**Your instructions:** Write out, without any change, the lines in the material below that run from the line with "320 to 420." through the line with "- The h loop", both included.

**Dataset extract:**
━━━━━━━━━━

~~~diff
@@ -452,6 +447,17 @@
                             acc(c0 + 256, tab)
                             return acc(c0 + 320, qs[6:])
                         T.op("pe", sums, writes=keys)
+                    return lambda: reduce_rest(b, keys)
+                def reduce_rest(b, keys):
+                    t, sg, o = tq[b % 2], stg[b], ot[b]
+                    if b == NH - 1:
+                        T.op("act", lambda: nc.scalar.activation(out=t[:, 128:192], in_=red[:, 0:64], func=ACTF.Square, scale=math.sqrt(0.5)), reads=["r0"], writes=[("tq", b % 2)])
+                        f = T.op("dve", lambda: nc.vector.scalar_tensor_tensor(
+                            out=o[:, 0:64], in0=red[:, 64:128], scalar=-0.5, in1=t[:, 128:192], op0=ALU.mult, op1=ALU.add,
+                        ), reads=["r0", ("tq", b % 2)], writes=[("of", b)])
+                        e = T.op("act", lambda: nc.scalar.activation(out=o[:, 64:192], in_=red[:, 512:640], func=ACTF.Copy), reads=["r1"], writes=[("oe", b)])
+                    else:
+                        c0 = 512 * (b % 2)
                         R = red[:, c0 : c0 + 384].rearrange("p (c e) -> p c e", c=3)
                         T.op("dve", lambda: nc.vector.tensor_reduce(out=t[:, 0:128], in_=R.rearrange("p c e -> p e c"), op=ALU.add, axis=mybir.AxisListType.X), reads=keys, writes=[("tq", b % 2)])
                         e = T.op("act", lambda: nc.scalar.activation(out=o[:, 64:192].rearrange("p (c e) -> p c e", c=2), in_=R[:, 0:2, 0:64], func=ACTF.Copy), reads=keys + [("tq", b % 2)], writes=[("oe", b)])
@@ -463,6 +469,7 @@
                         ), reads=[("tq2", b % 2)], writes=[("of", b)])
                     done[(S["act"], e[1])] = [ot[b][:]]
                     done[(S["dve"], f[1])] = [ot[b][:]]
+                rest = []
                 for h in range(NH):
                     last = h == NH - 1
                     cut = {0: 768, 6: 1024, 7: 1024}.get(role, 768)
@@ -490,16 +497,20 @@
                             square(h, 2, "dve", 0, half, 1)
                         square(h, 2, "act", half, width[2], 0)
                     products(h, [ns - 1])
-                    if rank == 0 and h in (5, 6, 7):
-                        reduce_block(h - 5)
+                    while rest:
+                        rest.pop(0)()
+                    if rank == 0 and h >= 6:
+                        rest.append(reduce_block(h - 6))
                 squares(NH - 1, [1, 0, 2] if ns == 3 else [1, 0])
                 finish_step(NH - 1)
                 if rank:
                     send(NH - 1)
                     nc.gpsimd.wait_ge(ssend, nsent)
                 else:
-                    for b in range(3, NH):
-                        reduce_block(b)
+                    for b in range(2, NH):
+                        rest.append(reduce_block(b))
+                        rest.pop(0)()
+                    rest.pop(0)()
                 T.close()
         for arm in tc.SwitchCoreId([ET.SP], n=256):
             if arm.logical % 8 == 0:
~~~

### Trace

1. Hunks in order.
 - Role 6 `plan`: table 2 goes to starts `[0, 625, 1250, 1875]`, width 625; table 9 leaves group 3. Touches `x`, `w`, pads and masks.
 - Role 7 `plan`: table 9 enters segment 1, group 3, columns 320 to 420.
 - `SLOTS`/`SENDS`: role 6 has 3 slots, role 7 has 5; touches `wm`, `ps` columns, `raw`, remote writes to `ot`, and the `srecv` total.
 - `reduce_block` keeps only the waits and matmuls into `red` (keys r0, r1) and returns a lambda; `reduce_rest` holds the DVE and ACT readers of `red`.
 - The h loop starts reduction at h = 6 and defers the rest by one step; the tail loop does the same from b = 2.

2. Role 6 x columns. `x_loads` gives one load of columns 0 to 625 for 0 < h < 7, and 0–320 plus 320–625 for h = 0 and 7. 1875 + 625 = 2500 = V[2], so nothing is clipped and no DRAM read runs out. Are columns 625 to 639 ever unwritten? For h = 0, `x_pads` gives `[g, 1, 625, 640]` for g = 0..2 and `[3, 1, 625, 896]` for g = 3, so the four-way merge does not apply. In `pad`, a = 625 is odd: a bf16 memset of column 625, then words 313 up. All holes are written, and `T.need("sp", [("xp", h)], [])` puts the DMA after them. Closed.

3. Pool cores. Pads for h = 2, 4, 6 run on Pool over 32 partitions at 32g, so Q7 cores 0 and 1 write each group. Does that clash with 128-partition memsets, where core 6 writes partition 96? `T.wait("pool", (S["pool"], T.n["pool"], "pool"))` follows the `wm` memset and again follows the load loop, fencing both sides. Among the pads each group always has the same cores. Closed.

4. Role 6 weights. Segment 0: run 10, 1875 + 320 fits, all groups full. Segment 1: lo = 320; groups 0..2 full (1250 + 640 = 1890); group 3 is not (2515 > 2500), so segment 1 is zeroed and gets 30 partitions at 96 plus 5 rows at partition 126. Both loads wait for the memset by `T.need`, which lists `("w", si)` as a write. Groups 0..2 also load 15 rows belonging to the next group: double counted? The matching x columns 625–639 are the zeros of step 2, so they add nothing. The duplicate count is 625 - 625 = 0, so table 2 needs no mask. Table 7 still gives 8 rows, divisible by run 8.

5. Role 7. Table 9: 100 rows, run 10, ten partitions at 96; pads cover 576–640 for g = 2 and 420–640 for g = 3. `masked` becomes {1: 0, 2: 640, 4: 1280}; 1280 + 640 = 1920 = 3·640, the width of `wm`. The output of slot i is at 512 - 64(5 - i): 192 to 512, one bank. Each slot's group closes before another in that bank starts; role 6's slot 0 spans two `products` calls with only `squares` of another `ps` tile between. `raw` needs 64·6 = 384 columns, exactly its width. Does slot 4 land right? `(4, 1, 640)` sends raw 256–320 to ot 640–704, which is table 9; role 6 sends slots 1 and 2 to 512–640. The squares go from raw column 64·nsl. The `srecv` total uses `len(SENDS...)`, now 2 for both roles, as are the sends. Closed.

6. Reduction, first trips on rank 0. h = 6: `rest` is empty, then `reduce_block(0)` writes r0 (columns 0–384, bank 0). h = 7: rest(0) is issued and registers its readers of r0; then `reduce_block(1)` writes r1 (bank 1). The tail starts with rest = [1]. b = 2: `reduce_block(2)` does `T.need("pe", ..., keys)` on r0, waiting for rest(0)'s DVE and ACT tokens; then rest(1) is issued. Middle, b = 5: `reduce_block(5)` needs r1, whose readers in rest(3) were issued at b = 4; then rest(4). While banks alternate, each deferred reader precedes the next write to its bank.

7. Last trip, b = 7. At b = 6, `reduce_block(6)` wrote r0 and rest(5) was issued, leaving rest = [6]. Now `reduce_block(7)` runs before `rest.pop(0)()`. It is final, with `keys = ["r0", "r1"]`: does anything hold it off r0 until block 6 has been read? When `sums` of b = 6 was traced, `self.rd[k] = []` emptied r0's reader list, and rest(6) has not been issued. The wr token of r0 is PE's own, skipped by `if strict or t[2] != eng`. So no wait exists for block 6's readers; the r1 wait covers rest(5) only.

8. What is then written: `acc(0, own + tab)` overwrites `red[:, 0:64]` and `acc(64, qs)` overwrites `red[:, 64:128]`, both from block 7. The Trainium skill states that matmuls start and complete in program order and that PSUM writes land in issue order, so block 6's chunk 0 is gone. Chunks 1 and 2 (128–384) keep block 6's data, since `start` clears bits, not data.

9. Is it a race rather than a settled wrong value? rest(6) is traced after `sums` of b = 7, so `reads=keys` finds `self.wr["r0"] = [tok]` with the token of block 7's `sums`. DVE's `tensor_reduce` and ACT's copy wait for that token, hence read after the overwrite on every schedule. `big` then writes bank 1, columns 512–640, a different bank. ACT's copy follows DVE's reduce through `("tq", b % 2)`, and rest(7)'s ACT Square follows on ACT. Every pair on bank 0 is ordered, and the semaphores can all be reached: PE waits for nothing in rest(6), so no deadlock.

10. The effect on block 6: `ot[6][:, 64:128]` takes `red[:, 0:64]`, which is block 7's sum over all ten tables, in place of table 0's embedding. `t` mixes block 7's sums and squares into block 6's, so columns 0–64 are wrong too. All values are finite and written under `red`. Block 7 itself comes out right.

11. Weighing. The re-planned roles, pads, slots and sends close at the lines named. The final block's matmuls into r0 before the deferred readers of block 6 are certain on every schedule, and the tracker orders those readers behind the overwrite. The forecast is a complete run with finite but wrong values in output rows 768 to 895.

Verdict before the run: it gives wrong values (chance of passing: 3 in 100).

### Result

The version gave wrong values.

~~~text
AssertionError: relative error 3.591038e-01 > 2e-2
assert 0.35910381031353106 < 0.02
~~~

━━━━━━━━━━

**Exercise result:**
 - Role 7 `plan`: table 9 enters segment 1, group 3, columns 320 to 420.
 - `SLOTS`/`SENDS`: role 6 has 3 slots, role 7 has 5; touches `wm`, `ps` columns, `raw`, remote writes to `ot`, and the `srecv` total.
 - `reduce_block` keeps only the waits and matmuls into `red` (keys r0, r1) and returns a lambda; `reduce_rest` holds the DVE and ACT readers of `red`.
 - The h loop starts reduction at h = 6 and defers the rest by one step; the tail loop does the same from b = 2.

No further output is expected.